Check the appropriate box below if the Form 8-K filing is intended to simultaneously satisfy the filing obligation of the registrant under any of the following provisions:
¨ 
Written communications pursuant to Rule 425 under the Securities Act (17 CFR 230.425)
¨ 
Soliciting material pursuant to Rule 14a-12 under the Exchange Act (17 CFR 240.14a-12)
¨  
Pre-commencement communications pursuant to Rule 14d-2(b) under the Exchange Act (17 CFR 240.14d-2(b))
¨  
Pre-commencement communications pursuant to Rule 13e-4(c) under the Exchange Act (17 CFR 240.13e-4(c))
 
 






Item 5.02. Departure of Directors or Certain Officers; Election of Directors; Appointment of Certain Officers; Compensatory Arrangements of Certain Officers.
 
On July 11, 2013, the Compensation Committee of the Board of Directors of Guess?, Inc. (the “Company”) approved a new employment agreement with Paul Marciano (the “Employment Agreement”).

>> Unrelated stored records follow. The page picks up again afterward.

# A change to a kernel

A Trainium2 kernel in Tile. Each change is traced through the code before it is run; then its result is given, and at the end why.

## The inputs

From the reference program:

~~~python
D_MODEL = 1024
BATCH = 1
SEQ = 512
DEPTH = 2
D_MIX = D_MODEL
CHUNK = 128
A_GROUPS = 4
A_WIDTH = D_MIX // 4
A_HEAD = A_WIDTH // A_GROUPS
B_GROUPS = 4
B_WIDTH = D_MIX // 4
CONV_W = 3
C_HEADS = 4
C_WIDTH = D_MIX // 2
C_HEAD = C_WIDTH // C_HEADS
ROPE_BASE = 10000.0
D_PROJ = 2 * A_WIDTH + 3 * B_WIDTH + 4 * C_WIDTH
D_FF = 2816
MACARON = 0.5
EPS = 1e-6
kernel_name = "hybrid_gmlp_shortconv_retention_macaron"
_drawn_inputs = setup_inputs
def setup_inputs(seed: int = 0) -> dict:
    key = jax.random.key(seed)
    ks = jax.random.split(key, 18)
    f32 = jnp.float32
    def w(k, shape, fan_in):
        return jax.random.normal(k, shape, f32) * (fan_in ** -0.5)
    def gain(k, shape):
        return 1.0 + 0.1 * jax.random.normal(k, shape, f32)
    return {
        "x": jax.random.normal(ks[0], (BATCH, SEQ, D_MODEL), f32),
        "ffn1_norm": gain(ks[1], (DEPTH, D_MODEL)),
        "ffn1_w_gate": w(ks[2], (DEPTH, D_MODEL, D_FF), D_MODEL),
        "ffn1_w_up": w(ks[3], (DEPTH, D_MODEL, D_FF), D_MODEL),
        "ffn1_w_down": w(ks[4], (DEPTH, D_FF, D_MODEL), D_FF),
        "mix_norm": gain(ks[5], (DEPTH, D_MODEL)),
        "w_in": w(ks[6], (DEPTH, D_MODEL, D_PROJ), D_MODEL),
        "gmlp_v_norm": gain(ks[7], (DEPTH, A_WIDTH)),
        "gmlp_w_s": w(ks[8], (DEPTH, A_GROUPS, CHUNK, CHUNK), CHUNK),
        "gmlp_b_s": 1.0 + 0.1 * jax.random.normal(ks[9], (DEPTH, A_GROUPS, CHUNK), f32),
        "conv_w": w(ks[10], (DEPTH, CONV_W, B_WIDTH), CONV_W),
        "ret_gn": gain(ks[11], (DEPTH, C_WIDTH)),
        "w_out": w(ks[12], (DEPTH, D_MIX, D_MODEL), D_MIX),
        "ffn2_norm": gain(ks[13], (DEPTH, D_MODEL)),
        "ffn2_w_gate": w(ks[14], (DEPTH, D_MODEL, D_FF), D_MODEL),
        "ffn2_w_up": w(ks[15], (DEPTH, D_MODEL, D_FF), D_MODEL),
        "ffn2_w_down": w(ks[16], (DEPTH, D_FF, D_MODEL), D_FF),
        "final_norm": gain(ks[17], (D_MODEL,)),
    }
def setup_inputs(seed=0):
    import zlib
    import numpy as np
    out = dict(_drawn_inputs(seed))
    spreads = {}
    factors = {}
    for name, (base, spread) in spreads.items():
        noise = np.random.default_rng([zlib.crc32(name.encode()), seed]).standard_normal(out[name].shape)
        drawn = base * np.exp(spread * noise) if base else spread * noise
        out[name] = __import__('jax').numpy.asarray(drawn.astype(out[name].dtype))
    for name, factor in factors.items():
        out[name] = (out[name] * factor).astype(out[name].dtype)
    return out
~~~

The Employment Agreement provides for Mr. Marciano's continued employment by the Company as its Chief Executive Officer and Vice Chairman of the Board of Directors through January 30, 2016, subject to earlier termination as described below.
The Employment Agreement provides for Mr. Marciano to receive the following compensation and benefits:
base salary at an annual rate of $1,500,000 (subject to annual review by the Board of Directors or Compensation Committee), and with amounts in excess of $1,000,000 deferred pursuant to the Company's Nonqualified Deferred Compensation Plan in order to help preserve the deductibility of those amounts to the Company for tax purposes;

an annual incentive bonus opportunity based on a bonus range, and on the achievement of performance criteria, to be established by the Compensation Committee, provided that the target bonus will equal at least 400% of Mr. Marciano's base salary, with the potential payments based on performance ranging from 0% to 125% of the target amount (the Compensation Committee has elected to use earnings from operations (excluding restructuring charges and certain other enumerated items) as the performance criteria for fiscal 2014, with performance measured based on the last three quarters of fiscal 2014 since the metrics were established after the end of the first quarter of fiscal 2014);

an award of restricted stock units covering 100,000 shares of the Company's common stock under the Company's 2004 Equity Incentive Plan, as amended (the “Equity Plan”), with one-third of the stock units scheduled to vest in January 2014, January 2015 and January 2016 and, in each case, with vesting also contingent upon the Company's satisfaction of a performance goal based on the Company's earnings from operations from its licensing segment for the last three quarters of fiscal 2014 (the “Restricted Stock Units”);

a performance share award covering a target of 143,700 shares of the Company's common stock under the Equity Plan, with the number of shares subject to the award that ultimately vest to equal 0% to 150% of the target number of shares based upon the Company's satisfaction of a performance goal based on the Company's earnings from operations (excluding restructuring charges and certain other enumerated items) for the last three quarters of fiscal 2014, and with vesting also subject to a 2-year time-based vesting period following the end of the performance period (the “Performance Share Award”);

any future equity awards for fiscal 2015 and fiscal 2016 shall be made on similar terms as the Restricted Stock Units and the Performance Share Award, but with the number of shares and the performance goal(s) for each such grant to be determined by the Compensation Committee in its sole discretion at the time of the award;
 
continued participation in the Company's Supplemental Executive Retirement Plan (“SERP”), Company-paid life insurance, automobile use and home security benefits, in each case consistent with existing practices, and reimbursement for certain costs and expenses incurred by the executive to evaluate and negotiate the Employment Agreement; and

participation in the Company's other benefit plans and policies on terms consistent with those generally applicable to the Company's other senior executives (including, without limitation, vacation benefits and other perquisites).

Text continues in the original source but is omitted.